For GPU inference, the engine uses the Q4_0 block format, matching llama.cpp compatibility:

```
Q4_0Block:
┌────────────────────────────────────────────────────────┐
│  Scale: float32  (4 bytes)                             │
│  Weights: [16]byte  (32 nibbles = 32 × 4-bit weights)  │
│                                                        │
│  Total: 20 bytes for 32 weights = 0.625 bytes/weight   │
└────────────────────────────────────────────────────────┘
```

`QuantizeQ4_0(weights []float32) []Q4_0Block` finds the max absolute value in each block of 32, sets `scale = maxAbs / 7.0`, then quantizes each weight to a signed 4-bit integer (`-8` to `7`) packed two-per-byte.

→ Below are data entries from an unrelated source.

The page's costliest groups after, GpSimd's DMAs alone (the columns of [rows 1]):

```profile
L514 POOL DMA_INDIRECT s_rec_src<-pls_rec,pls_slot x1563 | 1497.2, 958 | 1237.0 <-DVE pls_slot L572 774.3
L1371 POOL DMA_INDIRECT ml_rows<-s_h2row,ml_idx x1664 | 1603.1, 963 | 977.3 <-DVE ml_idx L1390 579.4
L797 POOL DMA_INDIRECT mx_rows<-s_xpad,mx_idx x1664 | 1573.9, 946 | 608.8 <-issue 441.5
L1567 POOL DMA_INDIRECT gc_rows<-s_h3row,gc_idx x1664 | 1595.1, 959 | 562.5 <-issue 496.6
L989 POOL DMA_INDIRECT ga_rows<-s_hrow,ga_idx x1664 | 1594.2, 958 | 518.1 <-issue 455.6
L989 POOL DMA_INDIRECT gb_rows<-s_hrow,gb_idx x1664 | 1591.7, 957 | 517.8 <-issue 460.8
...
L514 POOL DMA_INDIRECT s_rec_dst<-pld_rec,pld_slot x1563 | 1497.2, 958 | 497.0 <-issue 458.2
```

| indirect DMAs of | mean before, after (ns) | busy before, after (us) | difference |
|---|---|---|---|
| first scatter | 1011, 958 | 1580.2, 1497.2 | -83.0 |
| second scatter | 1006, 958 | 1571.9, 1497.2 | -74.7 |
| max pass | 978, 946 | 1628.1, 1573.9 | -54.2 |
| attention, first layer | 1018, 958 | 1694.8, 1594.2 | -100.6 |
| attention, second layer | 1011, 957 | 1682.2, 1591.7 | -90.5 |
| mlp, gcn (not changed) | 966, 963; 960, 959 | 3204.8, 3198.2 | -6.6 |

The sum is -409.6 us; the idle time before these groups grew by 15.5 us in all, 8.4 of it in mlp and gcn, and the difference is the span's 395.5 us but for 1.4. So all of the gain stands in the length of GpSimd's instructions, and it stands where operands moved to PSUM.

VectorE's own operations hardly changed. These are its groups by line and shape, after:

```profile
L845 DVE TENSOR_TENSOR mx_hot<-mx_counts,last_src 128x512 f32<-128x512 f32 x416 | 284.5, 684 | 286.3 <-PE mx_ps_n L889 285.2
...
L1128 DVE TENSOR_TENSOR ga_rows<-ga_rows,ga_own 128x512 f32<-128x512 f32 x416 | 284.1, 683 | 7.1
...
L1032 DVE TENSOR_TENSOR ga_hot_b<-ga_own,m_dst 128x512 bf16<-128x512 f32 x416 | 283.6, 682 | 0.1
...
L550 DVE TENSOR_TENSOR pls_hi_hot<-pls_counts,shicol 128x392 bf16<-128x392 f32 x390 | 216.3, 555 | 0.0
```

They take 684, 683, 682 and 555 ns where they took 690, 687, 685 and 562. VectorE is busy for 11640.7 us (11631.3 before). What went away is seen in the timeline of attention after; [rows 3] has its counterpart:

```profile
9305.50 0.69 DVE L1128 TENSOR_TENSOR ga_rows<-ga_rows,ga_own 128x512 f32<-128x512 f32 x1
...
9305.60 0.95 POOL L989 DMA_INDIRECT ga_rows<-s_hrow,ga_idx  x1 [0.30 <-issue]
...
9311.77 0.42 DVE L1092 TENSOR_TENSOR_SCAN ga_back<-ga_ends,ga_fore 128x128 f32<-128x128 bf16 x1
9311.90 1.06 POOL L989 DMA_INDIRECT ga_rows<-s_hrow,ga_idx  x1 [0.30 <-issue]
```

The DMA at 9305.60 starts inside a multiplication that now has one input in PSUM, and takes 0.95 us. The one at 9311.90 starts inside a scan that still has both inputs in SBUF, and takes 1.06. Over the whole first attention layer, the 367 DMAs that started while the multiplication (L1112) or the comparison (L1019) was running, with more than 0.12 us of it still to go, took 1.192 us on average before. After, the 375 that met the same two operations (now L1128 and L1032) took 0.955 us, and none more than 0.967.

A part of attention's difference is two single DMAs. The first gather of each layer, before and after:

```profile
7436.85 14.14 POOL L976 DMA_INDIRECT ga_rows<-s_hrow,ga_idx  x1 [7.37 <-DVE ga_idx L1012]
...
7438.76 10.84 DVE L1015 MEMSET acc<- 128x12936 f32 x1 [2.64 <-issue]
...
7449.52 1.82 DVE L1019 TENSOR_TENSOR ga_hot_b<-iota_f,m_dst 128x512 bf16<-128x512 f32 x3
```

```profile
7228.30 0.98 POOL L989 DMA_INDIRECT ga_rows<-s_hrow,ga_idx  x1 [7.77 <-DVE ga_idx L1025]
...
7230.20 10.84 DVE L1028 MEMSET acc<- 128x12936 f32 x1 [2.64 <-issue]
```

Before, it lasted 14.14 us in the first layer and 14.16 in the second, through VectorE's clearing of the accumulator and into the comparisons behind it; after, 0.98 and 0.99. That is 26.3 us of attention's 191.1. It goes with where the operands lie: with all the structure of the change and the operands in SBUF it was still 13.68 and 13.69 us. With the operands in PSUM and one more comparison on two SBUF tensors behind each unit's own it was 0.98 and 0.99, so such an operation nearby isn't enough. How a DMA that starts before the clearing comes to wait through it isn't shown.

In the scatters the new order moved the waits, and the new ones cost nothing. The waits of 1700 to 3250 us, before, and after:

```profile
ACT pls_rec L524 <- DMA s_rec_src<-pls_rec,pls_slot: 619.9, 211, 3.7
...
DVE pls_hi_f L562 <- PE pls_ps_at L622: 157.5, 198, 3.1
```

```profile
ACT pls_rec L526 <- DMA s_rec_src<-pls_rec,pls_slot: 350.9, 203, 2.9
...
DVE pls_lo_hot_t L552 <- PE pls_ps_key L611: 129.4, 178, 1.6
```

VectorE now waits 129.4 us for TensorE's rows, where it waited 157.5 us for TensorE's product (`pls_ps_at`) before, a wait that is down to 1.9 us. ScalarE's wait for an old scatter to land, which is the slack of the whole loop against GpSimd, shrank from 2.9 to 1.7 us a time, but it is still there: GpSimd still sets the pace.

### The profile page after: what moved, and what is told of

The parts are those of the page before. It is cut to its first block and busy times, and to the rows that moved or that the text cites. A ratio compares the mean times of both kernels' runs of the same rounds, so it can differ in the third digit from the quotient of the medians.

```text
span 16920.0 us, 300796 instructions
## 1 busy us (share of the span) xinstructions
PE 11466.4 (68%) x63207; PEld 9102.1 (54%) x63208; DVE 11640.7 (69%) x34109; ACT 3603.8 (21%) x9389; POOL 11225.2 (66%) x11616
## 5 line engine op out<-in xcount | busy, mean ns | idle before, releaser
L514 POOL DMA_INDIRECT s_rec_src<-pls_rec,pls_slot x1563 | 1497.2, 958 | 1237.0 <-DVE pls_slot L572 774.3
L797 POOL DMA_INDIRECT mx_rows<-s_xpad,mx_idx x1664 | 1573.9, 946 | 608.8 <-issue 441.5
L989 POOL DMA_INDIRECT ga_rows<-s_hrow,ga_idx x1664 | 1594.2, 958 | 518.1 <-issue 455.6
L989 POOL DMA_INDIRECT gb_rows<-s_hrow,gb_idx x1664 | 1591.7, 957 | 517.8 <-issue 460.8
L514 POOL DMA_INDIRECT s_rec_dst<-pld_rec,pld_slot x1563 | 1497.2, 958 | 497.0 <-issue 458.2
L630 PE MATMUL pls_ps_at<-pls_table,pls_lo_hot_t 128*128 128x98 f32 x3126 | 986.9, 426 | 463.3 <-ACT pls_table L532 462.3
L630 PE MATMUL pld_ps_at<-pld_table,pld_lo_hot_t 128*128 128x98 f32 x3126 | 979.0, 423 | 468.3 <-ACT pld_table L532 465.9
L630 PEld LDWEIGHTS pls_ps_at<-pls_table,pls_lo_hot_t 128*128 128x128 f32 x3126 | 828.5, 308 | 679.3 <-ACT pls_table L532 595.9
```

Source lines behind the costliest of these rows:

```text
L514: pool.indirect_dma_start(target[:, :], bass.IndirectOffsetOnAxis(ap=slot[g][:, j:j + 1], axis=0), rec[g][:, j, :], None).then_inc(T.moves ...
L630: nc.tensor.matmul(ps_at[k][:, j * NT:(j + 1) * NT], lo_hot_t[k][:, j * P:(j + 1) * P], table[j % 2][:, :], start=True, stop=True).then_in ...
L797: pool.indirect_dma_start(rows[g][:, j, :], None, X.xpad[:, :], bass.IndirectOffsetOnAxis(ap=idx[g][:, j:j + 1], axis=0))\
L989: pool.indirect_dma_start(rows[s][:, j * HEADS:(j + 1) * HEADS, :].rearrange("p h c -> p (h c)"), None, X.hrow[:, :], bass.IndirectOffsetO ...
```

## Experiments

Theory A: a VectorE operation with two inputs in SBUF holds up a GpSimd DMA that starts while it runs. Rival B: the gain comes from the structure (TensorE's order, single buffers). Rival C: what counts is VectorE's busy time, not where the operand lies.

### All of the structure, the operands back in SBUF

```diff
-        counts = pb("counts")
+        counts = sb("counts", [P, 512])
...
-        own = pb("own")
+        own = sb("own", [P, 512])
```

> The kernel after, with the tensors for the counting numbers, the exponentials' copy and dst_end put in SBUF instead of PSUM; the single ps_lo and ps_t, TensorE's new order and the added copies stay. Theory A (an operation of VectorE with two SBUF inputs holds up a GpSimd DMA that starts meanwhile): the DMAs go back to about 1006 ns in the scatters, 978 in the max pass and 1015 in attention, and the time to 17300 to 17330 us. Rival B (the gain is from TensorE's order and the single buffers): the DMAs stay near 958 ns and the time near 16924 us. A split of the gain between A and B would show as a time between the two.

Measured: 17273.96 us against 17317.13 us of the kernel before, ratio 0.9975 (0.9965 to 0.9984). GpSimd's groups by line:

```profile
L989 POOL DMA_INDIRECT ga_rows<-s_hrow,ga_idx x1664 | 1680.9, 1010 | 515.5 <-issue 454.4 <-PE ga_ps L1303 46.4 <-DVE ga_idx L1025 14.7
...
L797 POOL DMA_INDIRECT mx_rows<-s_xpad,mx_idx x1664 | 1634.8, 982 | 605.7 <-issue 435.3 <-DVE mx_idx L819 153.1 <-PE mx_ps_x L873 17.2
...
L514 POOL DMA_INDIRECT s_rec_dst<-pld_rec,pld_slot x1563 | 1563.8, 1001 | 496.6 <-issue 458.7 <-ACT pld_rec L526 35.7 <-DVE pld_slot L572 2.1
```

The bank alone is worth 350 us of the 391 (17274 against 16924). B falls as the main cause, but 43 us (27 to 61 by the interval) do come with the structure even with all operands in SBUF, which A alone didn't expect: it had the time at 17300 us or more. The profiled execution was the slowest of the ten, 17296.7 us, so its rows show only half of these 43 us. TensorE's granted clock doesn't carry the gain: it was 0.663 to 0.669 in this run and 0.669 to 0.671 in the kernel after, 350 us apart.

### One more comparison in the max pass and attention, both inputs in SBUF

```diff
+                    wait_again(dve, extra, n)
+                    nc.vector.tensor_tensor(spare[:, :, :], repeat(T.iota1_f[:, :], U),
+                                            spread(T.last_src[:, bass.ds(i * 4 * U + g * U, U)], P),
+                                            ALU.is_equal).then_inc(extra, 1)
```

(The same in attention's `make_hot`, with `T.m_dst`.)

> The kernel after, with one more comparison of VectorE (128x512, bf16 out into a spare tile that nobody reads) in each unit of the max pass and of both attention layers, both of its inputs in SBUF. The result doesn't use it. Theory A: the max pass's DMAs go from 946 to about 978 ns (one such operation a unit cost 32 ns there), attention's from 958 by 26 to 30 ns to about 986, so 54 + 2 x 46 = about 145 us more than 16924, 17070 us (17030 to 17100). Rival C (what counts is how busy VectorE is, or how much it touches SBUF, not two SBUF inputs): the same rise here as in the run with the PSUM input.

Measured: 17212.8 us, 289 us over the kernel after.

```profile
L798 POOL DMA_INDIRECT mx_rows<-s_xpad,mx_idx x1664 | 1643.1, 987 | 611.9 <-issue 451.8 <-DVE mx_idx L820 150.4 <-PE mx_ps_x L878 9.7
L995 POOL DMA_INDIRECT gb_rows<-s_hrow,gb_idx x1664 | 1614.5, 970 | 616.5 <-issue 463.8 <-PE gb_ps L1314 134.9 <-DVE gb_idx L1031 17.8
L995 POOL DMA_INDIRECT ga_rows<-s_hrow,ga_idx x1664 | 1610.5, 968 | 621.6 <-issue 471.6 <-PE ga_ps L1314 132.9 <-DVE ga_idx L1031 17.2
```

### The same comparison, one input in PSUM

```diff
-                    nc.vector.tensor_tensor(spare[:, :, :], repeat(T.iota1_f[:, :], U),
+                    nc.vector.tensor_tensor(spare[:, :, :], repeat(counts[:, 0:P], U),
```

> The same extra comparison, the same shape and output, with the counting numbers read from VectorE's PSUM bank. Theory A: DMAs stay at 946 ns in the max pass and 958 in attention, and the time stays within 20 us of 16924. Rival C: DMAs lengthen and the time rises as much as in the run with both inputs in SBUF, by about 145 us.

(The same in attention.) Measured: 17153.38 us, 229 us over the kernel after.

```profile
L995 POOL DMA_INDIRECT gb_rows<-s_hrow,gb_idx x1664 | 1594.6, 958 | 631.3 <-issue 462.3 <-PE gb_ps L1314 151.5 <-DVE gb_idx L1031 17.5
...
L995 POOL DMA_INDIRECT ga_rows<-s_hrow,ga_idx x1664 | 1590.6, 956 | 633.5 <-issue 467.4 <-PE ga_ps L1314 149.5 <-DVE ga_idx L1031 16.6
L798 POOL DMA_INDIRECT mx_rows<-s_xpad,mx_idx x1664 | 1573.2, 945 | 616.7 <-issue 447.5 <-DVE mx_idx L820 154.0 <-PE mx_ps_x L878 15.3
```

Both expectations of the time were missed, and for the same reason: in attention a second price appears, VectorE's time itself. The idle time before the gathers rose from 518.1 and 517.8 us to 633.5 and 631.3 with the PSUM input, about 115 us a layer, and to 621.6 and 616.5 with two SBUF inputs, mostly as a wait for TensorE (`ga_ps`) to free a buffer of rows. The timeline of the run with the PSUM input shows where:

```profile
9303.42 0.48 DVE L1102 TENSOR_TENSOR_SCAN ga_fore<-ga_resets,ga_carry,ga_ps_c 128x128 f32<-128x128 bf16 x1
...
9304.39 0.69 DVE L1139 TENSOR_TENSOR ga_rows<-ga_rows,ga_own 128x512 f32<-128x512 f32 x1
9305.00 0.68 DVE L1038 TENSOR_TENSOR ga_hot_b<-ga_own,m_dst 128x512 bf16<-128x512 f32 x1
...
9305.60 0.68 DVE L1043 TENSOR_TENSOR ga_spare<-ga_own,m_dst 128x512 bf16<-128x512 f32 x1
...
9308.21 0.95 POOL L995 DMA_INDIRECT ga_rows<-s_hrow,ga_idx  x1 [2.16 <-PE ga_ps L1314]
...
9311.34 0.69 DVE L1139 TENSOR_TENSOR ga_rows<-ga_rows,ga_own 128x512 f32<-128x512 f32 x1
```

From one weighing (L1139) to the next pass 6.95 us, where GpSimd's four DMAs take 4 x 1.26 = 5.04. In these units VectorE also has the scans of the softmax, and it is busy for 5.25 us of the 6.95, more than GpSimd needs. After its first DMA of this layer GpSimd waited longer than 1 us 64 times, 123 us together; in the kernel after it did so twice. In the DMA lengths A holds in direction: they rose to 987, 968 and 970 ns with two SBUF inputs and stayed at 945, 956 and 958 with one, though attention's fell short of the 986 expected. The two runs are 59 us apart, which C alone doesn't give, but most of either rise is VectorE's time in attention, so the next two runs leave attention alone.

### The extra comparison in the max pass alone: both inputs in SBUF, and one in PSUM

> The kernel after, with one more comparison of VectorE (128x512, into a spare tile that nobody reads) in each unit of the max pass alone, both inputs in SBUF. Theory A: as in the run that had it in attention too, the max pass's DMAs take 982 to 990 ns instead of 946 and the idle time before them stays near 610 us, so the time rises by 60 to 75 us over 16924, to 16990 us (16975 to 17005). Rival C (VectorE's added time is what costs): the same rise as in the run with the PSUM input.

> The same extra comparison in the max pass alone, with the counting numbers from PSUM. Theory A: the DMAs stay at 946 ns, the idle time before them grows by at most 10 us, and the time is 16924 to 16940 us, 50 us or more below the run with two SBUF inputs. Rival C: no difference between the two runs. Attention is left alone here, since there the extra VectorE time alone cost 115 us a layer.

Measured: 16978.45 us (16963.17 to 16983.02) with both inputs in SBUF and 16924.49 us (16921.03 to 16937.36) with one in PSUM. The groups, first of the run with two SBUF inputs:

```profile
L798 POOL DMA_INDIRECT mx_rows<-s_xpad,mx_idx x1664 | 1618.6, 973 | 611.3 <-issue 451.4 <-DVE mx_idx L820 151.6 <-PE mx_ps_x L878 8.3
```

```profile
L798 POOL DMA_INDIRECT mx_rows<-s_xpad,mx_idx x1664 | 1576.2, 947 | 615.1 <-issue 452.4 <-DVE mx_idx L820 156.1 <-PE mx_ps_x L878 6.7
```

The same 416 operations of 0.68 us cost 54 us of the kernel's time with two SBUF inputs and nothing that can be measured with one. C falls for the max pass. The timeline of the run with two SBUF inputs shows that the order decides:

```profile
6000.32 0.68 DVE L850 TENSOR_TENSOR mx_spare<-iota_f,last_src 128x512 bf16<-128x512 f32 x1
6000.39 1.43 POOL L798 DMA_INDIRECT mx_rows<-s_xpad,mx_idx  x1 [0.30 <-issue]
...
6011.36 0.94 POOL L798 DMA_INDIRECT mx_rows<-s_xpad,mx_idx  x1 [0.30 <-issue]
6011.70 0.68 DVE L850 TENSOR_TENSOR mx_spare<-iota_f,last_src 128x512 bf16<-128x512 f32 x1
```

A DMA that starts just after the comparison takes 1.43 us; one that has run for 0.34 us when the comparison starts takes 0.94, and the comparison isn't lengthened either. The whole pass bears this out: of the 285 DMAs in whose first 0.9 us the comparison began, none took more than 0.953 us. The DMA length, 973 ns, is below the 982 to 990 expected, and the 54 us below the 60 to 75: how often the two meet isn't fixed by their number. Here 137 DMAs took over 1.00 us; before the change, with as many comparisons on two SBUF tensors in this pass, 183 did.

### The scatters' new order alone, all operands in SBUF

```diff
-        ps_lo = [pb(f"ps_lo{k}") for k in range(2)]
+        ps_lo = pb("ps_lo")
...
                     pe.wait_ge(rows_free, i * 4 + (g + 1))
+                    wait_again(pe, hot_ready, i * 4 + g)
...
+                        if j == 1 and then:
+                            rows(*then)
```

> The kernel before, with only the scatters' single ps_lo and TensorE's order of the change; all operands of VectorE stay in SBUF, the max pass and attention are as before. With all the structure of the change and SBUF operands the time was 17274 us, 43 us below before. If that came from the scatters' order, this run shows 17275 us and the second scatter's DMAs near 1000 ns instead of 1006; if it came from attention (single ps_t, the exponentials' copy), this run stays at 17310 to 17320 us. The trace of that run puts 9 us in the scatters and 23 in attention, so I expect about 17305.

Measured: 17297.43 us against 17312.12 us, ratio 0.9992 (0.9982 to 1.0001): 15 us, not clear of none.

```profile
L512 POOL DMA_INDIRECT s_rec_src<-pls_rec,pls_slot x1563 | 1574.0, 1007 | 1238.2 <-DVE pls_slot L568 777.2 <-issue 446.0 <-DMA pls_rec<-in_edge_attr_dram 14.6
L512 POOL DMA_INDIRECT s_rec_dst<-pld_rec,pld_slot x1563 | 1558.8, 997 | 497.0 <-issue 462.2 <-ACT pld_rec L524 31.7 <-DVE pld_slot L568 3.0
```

On the GPU, the WGSL shader receives the packed uint32 array plus the float32 scales array, and dequantizes on the fly inside the shader without a CPU roundtrip.

---

## CastWeights

`CastWeights[T Numeric](weights any) []T` is the universal extraction helper. It type-switches on all 10 concrete slice types and uses `ConvertSlice[In, Out]` to re-cast the values into the requested type `T`. When `DispatchLayer` cannot find a dedicated fast-path for the layer's DType, it falls through to `CastWeights` on the pre-quantized `Versions` data.

---

## Bit-Packed Serialization Ratios

From the README, verified across 378 model permutations:

| DType | Bytes/weight (serialized) | vs FP32 |
|:------|:--------------------------|:--------|
| Float32 | 4 | 1.0x |
| Float16 | 2 | 0.5x |
| Int8 | 1 | 0.25x |
| Int4/FP4 | 0.5 | 0.125x |
| Int2/Ternary | 0.25 | 0.0625x |
| Binary | 0.125 | 0.0313x ← **98.4% reduction** |

The packing/unpacking logic lives in `encodeNativeWeights` and `decodeNativeWeights` in `persistence.go`. Binary packs 8 weights per byte using bit shifts; Ternary packs 4 per byte using 2-bit fields; FP4 packs 2 per byte using nibbles.